His relief that she had taken a sympathetic tone floundered when she brought up his family. "I imagine they're upset, but I don't know if they're even alive."
"You haven't heard from them at all? Not in all this time?"
He shook his head. "You-Know-Who came so close to killing me. I wouldn't be too surprised if he found my parents. I don't want to think about what he would do if he did."
From there they continued in much the same vein, Rita questioning him about his family, his thoughts about history, his brush with Voldemort, and Draco fed her more and more answers that he had already rehearsed in the months before with Harry. He twisted a few half-truths and dressed up pretty lies about how dark wizards just wanted to be left alone, that night rides were an overblown exaggeration for storybooks. He left out pureblood supremacy and the contaminating influence of mudbloods and insisted that dark wizards practiced a different kind of magic, that's all.
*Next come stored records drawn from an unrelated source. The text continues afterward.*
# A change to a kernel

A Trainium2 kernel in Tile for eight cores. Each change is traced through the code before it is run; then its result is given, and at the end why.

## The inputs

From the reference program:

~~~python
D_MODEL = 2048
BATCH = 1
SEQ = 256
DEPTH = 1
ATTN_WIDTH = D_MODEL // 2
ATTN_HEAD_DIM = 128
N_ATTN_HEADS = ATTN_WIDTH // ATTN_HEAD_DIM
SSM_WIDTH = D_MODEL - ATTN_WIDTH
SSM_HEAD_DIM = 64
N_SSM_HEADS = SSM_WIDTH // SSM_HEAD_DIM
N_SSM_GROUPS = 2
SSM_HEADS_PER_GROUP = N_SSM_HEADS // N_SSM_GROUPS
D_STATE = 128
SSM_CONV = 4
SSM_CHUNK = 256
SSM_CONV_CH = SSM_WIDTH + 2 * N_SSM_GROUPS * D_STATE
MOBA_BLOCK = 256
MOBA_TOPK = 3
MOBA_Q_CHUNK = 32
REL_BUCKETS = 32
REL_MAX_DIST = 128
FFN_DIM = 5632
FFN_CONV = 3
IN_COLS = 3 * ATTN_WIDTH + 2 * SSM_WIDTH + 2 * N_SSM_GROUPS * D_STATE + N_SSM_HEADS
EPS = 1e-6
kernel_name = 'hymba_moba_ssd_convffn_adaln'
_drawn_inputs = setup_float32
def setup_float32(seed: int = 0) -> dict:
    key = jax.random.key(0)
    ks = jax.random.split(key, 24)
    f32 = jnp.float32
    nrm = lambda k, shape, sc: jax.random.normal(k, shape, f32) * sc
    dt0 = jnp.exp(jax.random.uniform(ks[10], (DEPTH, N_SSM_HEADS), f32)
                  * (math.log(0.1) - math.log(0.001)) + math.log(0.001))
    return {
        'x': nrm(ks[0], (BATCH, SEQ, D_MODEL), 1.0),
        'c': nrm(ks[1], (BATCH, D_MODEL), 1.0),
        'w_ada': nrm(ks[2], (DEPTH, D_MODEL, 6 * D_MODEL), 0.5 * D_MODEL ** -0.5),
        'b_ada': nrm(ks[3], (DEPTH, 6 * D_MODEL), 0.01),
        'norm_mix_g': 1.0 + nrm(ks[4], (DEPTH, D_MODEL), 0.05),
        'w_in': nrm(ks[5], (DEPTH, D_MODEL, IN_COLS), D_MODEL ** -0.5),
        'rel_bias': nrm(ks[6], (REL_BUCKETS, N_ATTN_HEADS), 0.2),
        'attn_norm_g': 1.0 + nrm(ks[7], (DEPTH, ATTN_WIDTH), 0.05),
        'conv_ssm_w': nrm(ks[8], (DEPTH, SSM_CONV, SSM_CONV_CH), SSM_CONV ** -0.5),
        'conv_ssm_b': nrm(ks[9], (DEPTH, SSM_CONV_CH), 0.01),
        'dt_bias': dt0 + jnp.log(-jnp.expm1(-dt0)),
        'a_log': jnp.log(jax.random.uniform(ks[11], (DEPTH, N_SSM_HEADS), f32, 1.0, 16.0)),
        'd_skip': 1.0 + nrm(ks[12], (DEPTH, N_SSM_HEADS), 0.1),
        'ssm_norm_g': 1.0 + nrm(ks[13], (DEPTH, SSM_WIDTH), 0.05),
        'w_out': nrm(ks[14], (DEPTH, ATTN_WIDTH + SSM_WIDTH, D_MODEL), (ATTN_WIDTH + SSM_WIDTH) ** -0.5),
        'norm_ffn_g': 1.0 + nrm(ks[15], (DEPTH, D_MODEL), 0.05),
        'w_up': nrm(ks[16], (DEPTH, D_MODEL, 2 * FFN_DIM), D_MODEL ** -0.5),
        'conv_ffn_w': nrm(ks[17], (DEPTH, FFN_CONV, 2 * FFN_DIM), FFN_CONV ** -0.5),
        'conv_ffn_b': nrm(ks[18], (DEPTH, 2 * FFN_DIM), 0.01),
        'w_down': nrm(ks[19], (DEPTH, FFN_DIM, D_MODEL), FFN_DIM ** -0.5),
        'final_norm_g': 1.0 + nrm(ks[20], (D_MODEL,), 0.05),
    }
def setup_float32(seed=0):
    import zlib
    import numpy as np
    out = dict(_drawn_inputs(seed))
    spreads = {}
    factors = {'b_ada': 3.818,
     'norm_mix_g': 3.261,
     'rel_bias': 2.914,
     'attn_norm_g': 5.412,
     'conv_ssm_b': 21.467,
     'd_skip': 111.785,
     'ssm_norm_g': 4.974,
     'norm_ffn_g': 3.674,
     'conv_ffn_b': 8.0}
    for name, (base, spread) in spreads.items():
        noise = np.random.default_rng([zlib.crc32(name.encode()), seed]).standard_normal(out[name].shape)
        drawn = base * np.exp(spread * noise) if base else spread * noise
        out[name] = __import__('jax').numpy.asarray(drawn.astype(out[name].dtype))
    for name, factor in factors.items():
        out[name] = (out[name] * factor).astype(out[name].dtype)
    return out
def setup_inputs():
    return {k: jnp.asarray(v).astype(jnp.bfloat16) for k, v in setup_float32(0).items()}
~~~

They spoke until the lunch bell rang, startling them both. Rita had a stack of notes under her pen with wet ink staining both sides of every page. She smiled and put her quill and notes back in her bag, closing it with a loud click. Draco couldn't help staring at it. An immense store of power lay within, and he was trusting it to a viper of a woman.
"A shame we have to stop so soon," she said, standing. "Next time I really must insist on my quick quotes quill, it leaves me much more time to focus on the story itself. Now, if you'll just sit still for a photo--"
The camera flash went off before he could move. He hoped he looked good and wished he'd done more than run his hands through his hair that morning.
"Thank you so much for your time, Mister Malfoy," she said. "It might take me a little longer to put this article together, but I'm sure it'll be in the paper by tomorrow morning if it isn't a special edition in itself."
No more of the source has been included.